> Task to complete
Please copy, exactly as they appear below, the lines from the one containing "dve.wait_ge(g_done, first_turn +" through the one containing "bass.ds(t, 1)], 1.0, None, ALU.mult)".

> Dataset records
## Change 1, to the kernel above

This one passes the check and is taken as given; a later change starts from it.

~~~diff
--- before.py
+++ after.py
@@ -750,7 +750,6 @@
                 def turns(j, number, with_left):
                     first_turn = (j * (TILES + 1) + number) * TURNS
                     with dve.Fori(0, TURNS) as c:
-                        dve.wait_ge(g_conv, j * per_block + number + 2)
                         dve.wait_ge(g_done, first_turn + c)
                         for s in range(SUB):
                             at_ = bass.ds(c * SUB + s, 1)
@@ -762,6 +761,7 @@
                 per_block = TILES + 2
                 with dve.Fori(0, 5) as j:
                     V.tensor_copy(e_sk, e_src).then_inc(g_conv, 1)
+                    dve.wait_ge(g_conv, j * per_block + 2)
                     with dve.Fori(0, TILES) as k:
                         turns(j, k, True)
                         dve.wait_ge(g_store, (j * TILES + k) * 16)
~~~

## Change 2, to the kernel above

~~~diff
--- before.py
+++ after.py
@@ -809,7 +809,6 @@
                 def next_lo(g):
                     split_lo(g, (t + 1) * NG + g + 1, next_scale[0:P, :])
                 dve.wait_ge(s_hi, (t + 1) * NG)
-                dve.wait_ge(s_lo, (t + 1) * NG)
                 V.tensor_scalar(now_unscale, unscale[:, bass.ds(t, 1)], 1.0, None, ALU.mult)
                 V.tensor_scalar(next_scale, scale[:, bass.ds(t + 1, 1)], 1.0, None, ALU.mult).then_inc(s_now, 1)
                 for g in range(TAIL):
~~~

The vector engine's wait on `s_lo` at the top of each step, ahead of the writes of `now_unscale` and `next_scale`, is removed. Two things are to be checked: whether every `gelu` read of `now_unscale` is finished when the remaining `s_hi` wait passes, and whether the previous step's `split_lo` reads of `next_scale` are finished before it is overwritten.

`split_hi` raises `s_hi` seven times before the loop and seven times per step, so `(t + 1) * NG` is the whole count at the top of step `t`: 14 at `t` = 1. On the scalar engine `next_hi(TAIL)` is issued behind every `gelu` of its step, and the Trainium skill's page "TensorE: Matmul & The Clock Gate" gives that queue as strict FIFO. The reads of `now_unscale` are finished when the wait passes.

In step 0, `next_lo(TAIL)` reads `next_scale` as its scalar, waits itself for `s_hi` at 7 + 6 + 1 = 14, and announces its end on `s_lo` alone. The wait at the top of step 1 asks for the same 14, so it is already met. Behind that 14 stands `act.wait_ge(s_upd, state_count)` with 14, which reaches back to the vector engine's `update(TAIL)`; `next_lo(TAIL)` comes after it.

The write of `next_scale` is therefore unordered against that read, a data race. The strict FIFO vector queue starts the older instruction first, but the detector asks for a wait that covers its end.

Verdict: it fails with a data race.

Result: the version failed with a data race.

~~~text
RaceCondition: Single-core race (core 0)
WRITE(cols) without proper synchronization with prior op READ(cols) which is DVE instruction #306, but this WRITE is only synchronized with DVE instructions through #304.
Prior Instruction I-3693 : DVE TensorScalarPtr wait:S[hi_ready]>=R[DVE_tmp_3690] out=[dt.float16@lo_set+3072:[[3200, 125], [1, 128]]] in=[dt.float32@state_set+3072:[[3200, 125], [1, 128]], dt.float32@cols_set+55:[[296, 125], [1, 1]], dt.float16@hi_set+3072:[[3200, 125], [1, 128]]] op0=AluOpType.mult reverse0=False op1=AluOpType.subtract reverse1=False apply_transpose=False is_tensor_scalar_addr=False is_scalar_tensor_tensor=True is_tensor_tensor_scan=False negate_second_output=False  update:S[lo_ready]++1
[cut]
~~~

* * *

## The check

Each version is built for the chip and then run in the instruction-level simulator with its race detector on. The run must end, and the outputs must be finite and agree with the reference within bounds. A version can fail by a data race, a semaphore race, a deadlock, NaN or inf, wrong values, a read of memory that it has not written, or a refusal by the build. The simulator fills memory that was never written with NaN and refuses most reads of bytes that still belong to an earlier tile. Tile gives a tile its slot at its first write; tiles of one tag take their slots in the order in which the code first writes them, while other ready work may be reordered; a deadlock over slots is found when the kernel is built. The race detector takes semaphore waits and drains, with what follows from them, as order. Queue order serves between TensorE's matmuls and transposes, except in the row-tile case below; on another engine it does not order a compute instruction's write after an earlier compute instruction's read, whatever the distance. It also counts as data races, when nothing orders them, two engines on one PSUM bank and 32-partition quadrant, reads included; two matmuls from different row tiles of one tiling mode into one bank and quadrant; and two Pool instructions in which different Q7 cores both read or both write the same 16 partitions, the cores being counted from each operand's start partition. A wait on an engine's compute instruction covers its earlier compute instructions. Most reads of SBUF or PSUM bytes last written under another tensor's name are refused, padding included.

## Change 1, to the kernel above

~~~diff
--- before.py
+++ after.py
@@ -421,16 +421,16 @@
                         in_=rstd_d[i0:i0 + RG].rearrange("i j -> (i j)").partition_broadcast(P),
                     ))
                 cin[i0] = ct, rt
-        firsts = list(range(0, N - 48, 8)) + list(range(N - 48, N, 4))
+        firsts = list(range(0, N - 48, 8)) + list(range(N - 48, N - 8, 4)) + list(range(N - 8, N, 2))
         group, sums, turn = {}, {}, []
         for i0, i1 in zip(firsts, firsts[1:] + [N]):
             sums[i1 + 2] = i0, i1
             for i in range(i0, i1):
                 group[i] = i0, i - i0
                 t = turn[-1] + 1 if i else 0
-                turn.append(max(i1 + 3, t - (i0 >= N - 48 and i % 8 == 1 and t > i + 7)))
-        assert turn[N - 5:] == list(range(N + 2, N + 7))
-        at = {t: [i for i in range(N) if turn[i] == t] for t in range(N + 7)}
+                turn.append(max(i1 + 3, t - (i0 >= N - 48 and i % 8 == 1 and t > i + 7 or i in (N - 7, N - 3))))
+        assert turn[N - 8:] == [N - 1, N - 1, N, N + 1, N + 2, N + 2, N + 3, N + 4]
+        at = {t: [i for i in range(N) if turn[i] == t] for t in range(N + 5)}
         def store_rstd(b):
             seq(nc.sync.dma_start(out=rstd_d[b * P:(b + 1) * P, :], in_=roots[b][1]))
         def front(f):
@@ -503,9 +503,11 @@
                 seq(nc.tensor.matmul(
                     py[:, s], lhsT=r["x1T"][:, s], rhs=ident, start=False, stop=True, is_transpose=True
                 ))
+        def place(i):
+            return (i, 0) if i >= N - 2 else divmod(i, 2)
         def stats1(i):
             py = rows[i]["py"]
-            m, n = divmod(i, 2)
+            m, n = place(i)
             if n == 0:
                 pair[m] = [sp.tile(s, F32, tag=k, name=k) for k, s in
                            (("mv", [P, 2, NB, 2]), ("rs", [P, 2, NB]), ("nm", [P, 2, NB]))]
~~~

> Result for this task
                         dve.wait_ge(g_done, first_turn + c)
                         for s in range(SUB):
                             at_ = bass.ds(c * SUB + s, 1)
@@ -762,6 +761,7 @@
                 per_block = TILES + 2
                 with dve.Fori(0, 5) as j:
                     V.tensor_copy(e_sk, e_src).then_inc(g_conv, 1)
+                    dve.wait_ge(g_conv, j * per_block + 2)
                     with dve.Fori(0, TILES) as k:
                         turns(j, k, True)
                         dve.wait_ge(g_store, (j * TILES + k) * 16)
~~~

## Change 2, to the kernel above

~~~diff
--- before.py
+++ after.py
@@ -809,7 +809,6 @@
                 def next_lo(g):
                     split_lo(g, (t + 1) * NG + g + 1, next_scale[0:P, :])
                 dve.wait_ge(s_hi, (t + 1) * NG)
-                dve.wait_ge(s_lo, (t + 1) * NG)
                 V.tensor_scalar(now_unscale, unscale[:, bass.ds(t, 1)], 1.0, None, ALU.mult)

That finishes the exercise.